(A) Heatmap showing the similarity between each sample’s single-cell expression score distribution across HR+ activity program 1 (ER/PR signaling), measured as (1 - Jensen-Shannon distance). Hierarchical clustering (complete linkage) identifies two sets of samples representing high or low expression of the “ER/PR signaling” gene program. The mean expression score for HR+ activity program 1 is annotated at the bottom of the heatmap (arbitrary units, linear scale).
(B) Ridge plots depicting the distribution of HR+ program 1 (ER/PR signaling) expression in HR+ luminal cells across nulliparous (NP) versus parous (P) samples, and quantification of the average expression score for HR+ program 1 (n = 22 samples, p < 0.02, Mann-Whitney test). Data are represented as individual points; box indicates the median and interquartile range (IQR) for 11 nulliparous and 11 parous samples; whiskers extend from Q1 - 1.5IQR to Q3 + 1.5IQR.
(C) Binomial probability distribution for the expected number of samples with high ER/PR signaling. The binomial probability of high ER/PR signaling is modeled as the average length of the luteal phase of the menstrual cycle, in days, divided by the average total length of the menstrual cycle (p = 0.42) (Bull et al., 2019).

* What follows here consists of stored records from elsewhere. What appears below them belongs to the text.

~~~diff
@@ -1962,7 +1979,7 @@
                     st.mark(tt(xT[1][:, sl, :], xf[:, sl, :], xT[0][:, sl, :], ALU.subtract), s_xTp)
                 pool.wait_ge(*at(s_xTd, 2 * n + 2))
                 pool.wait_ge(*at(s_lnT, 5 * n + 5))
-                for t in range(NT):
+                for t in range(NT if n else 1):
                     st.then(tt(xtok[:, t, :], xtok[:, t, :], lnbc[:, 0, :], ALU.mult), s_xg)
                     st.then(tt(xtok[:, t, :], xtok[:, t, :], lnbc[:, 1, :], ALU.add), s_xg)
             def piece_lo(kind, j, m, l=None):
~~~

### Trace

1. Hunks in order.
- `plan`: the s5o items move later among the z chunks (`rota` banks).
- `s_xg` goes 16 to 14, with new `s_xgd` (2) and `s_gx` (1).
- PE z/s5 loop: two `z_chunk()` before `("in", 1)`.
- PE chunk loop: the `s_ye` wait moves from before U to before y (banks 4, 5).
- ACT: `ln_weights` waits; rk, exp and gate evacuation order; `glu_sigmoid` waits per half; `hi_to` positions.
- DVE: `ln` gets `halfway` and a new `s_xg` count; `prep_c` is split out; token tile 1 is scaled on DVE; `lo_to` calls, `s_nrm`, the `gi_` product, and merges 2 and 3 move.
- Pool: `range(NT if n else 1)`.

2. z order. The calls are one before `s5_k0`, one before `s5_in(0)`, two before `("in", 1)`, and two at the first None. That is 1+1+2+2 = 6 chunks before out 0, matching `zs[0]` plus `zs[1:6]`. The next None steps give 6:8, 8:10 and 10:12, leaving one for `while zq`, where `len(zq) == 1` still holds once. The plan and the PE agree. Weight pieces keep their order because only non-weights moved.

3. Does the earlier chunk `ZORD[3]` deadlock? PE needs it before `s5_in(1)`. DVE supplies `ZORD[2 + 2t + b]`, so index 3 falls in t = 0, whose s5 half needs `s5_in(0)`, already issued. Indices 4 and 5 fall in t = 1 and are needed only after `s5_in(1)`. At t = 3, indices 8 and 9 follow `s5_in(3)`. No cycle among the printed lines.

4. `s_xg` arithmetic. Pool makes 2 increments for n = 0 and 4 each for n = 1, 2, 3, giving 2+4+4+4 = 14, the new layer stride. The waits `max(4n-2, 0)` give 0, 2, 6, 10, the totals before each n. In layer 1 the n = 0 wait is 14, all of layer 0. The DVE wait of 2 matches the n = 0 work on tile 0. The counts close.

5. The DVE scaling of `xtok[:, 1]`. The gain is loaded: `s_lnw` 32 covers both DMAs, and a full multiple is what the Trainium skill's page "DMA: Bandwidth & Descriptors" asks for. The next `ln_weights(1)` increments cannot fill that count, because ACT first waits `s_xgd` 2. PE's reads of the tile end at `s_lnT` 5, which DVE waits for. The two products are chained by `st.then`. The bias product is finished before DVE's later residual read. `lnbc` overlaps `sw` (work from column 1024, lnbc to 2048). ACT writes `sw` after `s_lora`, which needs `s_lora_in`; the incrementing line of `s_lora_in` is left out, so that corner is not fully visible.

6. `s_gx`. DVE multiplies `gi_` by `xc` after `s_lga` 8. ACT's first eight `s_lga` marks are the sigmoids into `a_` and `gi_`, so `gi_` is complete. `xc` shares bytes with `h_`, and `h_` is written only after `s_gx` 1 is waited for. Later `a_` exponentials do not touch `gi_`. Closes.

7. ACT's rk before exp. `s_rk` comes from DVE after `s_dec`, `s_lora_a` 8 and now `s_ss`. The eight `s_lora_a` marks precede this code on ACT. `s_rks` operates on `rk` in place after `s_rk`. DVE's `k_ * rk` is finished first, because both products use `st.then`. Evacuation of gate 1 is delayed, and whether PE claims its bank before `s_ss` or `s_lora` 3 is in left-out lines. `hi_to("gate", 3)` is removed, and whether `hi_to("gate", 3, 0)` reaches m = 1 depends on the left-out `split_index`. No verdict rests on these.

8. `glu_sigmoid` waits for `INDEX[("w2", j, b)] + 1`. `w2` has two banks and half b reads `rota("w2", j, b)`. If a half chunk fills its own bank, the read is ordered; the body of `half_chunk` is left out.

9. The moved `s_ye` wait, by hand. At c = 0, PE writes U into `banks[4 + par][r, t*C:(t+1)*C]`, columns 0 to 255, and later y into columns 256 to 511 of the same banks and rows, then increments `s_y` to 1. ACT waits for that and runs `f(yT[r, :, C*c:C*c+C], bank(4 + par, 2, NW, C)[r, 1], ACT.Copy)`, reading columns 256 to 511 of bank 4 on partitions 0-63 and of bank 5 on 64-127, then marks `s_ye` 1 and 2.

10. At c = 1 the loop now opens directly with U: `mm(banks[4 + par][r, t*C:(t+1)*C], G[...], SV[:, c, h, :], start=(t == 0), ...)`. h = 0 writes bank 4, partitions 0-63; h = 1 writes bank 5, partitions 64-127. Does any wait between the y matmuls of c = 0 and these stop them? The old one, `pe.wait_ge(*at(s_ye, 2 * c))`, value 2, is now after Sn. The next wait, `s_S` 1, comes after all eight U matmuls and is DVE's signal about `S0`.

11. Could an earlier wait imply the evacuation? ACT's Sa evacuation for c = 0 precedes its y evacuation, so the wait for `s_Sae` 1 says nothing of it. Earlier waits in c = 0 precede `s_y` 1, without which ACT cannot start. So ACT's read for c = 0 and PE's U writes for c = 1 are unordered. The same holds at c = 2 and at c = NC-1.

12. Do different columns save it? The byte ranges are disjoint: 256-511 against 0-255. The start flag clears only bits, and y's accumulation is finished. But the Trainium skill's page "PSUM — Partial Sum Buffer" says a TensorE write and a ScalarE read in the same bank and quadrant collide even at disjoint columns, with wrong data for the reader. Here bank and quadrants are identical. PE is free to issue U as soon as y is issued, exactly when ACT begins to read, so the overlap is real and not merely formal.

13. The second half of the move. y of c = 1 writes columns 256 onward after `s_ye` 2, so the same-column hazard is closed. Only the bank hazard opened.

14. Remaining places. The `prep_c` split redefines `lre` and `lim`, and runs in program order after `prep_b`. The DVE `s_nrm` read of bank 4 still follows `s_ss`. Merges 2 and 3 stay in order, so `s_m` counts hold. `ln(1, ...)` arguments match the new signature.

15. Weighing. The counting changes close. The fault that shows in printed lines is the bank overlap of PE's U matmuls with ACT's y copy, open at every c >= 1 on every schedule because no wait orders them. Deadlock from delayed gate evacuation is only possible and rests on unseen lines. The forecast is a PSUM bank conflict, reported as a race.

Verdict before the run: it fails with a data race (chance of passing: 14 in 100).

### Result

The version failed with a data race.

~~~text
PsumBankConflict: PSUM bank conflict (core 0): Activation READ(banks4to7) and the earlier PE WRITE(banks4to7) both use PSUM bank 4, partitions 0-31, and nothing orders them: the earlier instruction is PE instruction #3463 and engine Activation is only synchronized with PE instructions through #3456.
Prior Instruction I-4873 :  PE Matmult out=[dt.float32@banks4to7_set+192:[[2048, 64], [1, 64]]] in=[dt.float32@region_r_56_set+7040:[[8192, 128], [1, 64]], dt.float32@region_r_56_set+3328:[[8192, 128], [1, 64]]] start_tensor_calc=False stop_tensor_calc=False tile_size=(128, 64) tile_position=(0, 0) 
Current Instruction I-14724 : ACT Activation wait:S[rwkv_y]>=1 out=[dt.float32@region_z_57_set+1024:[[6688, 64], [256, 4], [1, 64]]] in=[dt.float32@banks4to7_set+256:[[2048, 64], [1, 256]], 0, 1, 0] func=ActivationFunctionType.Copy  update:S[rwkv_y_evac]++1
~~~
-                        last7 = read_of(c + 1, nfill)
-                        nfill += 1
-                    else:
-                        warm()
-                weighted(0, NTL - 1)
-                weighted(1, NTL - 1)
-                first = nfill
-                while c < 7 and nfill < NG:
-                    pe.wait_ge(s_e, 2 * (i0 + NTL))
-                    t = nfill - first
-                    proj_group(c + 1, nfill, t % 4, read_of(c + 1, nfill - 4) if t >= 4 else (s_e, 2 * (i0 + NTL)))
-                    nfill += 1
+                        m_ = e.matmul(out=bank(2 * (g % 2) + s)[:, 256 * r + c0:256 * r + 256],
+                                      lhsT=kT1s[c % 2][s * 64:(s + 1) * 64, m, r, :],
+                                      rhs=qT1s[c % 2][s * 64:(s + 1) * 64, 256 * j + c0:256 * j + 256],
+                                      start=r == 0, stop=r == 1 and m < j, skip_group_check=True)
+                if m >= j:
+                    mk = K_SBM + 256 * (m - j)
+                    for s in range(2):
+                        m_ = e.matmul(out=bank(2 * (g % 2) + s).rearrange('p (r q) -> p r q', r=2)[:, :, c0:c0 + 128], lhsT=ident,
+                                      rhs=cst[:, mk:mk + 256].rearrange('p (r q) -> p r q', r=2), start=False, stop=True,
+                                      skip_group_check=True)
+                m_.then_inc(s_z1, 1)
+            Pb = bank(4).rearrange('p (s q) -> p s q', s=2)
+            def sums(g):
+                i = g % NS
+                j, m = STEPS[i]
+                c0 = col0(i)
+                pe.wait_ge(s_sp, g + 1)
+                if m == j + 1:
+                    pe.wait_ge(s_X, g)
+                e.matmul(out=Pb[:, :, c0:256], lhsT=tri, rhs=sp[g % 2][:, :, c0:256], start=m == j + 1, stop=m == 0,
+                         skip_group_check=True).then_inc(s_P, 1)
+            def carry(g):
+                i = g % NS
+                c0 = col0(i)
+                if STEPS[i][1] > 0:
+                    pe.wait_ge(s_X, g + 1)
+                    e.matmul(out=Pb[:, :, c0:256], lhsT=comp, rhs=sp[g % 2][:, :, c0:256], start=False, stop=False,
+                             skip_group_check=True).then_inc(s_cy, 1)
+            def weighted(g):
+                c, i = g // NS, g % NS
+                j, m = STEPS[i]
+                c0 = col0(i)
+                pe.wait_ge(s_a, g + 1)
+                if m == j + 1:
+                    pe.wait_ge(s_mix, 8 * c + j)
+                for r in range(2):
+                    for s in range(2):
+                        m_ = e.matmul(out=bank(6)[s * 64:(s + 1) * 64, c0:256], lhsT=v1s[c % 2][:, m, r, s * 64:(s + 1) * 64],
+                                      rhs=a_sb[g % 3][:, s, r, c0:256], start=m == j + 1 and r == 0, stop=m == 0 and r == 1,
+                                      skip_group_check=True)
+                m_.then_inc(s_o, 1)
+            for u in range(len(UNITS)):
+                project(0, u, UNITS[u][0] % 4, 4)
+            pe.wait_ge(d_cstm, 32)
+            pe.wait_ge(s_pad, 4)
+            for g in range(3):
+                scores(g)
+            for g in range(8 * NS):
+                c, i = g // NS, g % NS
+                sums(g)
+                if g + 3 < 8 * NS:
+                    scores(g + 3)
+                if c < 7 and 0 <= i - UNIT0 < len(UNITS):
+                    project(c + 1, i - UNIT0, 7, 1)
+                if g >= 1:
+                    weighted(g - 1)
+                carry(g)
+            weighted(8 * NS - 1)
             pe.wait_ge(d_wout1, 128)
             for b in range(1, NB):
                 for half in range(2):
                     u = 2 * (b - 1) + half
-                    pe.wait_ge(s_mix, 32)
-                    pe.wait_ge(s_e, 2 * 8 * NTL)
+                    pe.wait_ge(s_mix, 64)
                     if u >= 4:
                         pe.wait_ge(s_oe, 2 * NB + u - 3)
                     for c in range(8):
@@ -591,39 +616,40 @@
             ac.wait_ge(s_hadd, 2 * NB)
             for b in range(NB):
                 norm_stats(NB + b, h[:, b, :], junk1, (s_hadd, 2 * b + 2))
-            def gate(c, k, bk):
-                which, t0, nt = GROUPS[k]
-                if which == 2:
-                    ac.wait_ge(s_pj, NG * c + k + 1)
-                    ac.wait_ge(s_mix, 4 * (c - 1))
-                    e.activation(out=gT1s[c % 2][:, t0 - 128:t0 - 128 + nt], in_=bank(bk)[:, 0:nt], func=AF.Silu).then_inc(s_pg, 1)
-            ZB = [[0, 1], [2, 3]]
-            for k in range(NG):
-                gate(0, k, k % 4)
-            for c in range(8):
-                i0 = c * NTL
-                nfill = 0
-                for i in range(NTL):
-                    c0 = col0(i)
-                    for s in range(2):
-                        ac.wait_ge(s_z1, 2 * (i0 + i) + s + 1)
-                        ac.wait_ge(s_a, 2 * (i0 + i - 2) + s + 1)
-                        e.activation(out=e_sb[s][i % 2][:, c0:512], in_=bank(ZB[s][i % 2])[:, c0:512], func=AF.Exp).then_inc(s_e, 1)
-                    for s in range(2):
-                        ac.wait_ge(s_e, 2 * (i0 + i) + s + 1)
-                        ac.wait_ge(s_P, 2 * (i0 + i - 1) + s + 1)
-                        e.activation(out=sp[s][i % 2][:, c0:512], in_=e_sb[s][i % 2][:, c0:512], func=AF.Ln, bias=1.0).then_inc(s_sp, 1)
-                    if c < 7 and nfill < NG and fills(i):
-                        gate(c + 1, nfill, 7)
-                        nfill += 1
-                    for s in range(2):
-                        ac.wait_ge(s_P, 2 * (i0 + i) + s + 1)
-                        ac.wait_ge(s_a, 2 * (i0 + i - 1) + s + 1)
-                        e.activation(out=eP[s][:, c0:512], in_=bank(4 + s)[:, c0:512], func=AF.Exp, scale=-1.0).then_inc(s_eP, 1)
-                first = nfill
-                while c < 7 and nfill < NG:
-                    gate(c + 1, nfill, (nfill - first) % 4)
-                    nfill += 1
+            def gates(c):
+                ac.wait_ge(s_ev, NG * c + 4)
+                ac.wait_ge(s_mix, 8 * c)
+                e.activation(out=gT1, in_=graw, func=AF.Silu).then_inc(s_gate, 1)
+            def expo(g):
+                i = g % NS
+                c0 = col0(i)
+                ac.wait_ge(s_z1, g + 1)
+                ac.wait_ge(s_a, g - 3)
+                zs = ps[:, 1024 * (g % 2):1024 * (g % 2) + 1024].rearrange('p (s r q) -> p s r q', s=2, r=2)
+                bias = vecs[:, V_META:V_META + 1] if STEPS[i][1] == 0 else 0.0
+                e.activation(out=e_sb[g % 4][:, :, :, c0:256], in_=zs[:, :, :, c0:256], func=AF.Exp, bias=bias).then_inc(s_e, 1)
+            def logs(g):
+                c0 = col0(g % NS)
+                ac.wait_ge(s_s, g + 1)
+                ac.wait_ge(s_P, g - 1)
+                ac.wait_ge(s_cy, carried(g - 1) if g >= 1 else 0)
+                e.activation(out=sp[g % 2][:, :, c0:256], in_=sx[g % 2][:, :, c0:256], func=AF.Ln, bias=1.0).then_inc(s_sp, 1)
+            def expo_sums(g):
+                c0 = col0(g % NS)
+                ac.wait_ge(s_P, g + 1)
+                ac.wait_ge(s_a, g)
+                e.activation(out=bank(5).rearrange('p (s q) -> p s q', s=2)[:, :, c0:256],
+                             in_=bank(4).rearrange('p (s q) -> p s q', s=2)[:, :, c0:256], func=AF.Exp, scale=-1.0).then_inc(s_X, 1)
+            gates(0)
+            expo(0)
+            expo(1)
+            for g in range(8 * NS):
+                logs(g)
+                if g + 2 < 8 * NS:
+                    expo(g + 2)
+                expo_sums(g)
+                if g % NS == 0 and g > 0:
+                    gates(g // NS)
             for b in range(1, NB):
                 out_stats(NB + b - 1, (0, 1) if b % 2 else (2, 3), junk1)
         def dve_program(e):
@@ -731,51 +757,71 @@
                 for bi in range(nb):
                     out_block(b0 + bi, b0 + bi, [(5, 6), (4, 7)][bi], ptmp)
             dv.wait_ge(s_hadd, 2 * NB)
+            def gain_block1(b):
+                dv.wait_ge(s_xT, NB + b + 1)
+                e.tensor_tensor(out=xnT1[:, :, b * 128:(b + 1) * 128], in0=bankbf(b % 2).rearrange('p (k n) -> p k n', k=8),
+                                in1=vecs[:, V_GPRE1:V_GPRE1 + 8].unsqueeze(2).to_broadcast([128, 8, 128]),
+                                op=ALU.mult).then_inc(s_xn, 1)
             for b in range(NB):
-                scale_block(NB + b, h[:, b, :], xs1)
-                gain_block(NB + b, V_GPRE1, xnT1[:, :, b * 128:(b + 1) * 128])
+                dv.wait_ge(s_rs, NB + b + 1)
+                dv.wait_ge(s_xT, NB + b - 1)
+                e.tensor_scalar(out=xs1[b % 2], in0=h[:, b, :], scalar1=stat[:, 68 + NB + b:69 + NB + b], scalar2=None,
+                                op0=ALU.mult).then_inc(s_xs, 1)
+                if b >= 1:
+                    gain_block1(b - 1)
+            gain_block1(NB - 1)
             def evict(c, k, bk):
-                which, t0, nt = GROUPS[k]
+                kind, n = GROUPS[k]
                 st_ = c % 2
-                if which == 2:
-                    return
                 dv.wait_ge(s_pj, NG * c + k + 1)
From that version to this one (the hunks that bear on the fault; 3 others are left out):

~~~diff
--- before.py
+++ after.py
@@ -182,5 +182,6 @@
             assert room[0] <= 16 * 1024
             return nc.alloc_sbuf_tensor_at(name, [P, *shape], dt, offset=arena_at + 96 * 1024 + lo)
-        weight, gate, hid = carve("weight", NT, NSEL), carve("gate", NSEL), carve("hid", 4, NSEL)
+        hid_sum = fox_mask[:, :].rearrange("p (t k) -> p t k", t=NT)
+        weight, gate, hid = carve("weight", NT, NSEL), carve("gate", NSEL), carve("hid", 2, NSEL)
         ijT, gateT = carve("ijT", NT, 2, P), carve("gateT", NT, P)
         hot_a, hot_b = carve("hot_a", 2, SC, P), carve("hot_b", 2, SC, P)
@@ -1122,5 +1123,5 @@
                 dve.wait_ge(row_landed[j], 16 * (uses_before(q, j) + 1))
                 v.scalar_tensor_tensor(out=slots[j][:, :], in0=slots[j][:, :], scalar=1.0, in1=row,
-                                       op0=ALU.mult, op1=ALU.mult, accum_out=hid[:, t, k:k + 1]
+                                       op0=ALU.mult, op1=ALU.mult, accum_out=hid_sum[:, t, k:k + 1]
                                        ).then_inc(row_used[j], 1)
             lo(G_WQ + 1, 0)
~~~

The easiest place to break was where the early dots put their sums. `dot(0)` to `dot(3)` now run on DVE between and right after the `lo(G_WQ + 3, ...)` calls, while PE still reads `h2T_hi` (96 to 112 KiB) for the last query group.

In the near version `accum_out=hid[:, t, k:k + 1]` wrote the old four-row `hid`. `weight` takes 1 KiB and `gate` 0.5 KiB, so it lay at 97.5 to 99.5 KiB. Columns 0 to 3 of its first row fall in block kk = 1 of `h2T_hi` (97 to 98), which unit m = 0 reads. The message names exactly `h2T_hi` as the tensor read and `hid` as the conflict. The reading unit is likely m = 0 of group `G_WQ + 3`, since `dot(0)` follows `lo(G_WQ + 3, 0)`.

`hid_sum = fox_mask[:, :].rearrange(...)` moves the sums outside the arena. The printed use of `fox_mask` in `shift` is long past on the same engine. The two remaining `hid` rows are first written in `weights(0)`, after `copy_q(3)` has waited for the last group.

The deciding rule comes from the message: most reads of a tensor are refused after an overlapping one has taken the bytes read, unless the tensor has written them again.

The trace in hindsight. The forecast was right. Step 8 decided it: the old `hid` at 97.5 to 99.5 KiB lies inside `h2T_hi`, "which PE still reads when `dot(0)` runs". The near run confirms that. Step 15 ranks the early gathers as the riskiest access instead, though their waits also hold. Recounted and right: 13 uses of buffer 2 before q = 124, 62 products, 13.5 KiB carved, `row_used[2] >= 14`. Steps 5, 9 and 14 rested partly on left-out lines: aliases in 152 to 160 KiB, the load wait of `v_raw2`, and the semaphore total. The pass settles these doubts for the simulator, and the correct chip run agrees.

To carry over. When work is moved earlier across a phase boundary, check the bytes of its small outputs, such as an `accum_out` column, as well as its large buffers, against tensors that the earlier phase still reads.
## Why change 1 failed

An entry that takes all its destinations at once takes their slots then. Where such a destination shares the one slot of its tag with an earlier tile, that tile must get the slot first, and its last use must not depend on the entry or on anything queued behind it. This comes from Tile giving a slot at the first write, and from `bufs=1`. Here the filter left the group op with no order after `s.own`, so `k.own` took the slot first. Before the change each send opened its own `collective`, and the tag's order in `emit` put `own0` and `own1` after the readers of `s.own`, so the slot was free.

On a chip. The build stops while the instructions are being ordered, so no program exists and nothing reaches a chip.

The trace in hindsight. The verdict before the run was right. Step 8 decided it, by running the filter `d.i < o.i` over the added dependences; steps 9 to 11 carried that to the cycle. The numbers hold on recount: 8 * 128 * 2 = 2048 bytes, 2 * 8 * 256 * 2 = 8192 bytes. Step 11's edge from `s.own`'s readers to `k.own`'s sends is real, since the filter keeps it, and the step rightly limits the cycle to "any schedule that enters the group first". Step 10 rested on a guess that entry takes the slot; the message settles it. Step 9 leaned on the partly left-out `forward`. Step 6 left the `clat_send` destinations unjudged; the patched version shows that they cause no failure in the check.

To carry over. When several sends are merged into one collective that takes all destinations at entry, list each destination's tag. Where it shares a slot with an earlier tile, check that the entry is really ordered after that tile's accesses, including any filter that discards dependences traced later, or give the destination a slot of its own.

(D) Volcano plot highlighting the differential expression of canonical hormone-responsive genes between parous and nulliparous “pseudo-bulk” samples in HR+ luminal cells. Dots represent individual genes.
(E) Immunostaining for PR and KRT7, and quantification of the percentage of PR+ cells within the KRT7+ luminal compartment for nulliparous (NP) versus parous (P) samples (n = 34 samples, p < 0.002, Mann-Whitney test). Results are shown for a subset of the original cohort of sequenced samples (“discovery set”, n=19 samples, p < 0.005) and a second independent cohort of samples (“validation” set, n = 15 samples, p < 0.05). Scale bars 100 μm. Data are represented as individual points; box indicates the median and interquartile range (IQR) for the combined dataset (N = 17 nulliparous samples and 17 parous samples); whiskers extend from Q1 - 1.5IQR to Q3 + 1.5IQR.
(F) Immunostaining for TCF7, p63, and KRT7, and quantification of the percentage of TCF7+ cells within the p63+ basal/myoepithelial cell compartment for nulliparous (NP) versus parous (P) samples (n = 33 samples, p < 3e-6, Mann-Whitney test). Results are shown for a subset of the original cohort of sequenced samples (“discovery set”, n=18 samples, p < 1e-4) and a second independent cohort of samples (“validation” set, n = 15 samples, p < 0.01). Scale bars 50 μm. Data are represented as individual points; box indicates the median and interquartile range (IQR) for the combined dataset (N = 17 nulliparous samples and 16 parous samples); whiskers extend from Q1 − 1.5IQR to Q3 + 1.5IQR.